SIMD support...

Fri Jan 6 11:21:57 PST 2012

On 1/6/2012 5:44 AM, Manu wrote:
> The type safety you're imagining here might actually be annoying when working
> with the raw type and opcodes..
> Consider this common situation and the code that will be built around it:
> __v128 vec = { floatX, floatY, floatZ, unsigned int packedColour ); // pack some
> other useful data in W
> If vec were strongly typed, I would now need to start casting all over the place
> to use various float and uint opcodes on this value?
> I think it's correct when using SIMD at the raw level to express the type as it
> is, typeless... SIMD regs are infact typeless regs, they only gain concept of
> type the moment you perform an opcode on it, and only for the duration of that
> opcode.
>
> You will get your strong type safety when you make use of the float4 types which
> will be created in the libs.

Consider an analogy with the EAX register. It's untyped. But we don't find it 
convenient to make it untyped in a high level language, we paint the fiction of 
a type onto it, and that works very well.

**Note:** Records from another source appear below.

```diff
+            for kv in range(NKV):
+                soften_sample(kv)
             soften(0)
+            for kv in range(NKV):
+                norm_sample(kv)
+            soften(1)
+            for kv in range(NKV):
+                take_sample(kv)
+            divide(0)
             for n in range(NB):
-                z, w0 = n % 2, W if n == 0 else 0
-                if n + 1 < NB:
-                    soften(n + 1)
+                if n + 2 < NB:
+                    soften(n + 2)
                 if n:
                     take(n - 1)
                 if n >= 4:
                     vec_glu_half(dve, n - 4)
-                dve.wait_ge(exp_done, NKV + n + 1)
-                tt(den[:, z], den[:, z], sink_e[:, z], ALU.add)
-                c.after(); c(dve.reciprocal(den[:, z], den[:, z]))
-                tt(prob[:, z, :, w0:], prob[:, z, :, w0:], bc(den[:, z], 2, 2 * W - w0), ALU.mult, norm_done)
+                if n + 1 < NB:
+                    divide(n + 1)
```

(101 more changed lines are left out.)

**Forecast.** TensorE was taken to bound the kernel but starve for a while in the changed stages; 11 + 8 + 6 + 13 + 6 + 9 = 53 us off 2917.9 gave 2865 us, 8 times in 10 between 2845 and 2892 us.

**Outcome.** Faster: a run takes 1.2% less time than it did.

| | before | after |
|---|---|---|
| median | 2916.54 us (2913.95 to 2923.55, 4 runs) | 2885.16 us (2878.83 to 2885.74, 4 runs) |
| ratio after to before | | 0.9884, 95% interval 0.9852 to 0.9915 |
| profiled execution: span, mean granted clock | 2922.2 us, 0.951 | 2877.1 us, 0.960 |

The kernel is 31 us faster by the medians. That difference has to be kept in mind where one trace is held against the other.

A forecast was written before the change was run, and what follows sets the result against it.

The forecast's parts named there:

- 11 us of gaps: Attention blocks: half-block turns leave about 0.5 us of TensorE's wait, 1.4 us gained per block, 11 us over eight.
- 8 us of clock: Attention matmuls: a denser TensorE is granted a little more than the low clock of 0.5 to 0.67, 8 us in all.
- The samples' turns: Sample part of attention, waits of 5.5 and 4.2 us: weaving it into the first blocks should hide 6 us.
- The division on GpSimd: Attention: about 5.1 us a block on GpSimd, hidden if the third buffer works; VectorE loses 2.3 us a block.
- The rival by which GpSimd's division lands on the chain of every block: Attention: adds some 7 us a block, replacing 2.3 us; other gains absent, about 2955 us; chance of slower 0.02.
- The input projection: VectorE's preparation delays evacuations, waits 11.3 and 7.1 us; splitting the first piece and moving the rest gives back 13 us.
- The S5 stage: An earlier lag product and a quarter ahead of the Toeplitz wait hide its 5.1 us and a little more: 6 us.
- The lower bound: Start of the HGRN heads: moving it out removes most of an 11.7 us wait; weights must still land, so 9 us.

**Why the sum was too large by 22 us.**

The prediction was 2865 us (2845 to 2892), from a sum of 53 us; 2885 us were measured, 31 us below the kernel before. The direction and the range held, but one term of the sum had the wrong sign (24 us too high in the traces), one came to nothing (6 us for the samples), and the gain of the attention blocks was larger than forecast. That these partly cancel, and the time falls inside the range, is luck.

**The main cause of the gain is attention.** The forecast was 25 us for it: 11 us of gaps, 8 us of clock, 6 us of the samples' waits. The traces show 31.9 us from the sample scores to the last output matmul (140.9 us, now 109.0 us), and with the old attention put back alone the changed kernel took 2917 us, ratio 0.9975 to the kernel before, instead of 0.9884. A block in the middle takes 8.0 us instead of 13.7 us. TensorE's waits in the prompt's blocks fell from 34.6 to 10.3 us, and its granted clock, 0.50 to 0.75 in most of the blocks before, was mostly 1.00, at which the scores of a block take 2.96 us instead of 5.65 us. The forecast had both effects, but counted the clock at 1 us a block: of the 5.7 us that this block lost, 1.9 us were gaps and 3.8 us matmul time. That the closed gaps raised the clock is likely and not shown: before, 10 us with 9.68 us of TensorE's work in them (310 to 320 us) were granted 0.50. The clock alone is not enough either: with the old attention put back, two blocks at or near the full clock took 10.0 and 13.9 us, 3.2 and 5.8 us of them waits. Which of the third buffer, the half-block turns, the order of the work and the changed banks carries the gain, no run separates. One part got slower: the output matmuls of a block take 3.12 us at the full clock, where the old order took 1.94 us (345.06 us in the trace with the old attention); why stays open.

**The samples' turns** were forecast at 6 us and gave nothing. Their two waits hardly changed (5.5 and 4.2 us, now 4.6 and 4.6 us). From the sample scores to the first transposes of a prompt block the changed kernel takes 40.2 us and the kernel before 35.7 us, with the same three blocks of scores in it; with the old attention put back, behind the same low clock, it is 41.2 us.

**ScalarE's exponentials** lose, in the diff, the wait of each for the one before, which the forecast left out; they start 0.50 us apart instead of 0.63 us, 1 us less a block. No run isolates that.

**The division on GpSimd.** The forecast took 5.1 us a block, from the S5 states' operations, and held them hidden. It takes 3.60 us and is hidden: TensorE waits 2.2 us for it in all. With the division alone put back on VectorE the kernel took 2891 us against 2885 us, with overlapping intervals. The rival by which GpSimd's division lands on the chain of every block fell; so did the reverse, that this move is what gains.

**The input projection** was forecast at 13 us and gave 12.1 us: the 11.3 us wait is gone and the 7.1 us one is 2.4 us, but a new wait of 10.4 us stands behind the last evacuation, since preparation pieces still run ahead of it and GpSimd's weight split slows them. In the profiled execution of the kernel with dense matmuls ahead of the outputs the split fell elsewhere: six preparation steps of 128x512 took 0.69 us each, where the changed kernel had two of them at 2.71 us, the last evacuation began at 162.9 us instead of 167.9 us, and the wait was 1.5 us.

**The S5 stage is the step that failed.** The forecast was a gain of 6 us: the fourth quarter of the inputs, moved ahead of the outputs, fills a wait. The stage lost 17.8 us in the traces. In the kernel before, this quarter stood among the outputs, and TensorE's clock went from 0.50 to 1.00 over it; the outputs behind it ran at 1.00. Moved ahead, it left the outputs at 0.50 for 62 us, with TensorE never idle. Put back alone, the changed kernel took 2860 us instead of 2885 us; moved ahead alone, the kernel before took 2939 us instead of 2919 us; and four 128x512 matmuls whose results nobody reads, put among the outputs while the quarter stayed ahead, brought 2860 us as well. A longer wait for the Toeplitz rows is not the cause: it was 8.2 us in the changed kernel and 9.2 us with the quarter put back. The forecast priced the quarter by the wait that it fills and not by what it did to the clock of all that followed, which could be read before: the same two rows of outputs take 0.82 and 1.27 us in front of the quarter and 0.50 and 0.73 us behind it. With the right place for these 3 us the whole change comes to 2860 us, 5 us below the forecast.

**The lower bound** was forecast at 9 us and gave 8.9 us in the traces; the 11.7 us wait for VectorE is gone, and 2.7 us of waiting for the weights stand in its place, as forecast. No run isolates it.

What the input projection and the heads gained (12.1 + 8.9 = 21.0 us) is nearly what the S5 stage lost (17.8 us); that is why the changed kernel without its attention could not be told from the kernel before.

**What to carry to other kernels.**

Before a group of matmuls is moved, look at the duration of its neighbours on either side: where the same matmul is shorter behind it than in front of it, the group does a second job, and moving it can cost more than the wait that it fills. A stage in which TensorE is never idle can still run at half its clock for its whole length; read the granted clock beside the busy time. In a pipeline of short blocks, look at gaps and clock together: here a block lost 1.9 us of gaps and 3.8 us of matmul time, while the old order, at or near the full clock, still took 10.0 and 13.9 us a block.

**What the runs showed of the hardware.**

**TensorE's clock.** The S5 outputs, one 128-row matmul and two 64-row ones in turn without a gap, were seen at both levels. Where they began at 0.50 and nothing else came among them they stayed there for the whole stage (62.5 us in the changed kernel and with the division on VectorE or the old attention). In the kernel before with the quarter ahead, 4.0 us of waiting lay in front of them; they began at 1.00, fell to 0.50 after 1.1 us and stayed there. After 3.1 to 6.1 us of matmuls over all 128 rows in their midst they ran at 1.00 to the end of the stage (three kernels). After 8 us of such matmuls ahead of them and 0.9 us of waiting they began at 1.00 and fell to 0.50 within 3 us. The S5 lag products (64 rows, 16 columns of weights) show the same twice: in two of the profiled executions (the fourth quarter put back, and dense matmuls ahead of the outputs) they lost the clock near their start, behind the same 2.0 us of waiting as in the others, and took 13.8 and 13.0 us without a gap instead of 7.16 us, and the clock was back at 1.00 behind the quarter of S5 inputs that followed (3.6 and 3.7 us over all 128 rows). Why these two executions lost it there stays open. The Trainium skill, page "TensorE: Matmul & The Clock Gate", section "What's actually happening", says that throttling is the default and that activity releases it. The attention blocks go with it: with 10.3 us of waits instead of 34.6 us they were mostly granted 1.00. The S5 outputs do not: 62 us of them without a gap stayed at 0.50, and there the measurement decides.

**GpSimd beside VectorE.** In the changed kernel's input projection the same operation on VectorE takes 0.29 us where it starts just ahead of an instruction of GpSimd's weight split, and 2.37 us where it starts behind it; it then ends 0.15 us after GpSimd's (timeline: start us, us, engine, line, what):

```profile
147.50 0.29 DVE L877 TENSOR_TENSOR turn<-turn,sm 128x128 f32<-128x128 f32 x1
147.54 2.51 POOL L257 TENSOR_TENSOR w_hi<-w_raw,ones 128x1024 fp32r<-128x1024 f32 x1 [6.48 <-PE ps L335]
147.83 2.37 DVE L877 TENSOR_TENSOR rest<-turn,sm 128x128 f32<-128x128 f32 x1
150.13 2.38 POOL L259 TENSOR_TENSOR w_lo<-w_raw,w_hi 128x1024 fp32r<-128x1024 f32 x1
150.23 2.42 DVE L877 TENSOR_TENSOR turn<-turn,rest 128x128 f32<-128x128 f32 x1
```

To me, the advantage of making the SIMD types typed are:

1. the language does typechecking, for example, trying to add a vector of 4 
floats to 16 bytes would be (and should be) an error.

2. Some of the SIMD operations do map nicely onto the operators, so one could write:

    a = b + c + -d;

and the correct SIMD opcodes will be generated based on the types. I think that 
would be one hell of a lot nicer than using function syntax. Of course, this 
will only be for those SIMD ops that do map, for the rest you're stuck with the 
functions.

3. A lot of the SIMD opcodes have 10 variants, one for each of the 10 types. The 
user would only need to remember the operation, not the variants, and let the 
usual overloading rules apply.

And, of course, casting would be allowed and would be zero cost.

I've been thinking about this a lot since last night, and I think that since the 
back end already supports XMM registers, most of the hard work is done, that 
doing it this way would fit in well. (At least for 64 bit code, where the 
alignment issue is solved, but that's an orthogonal issue.)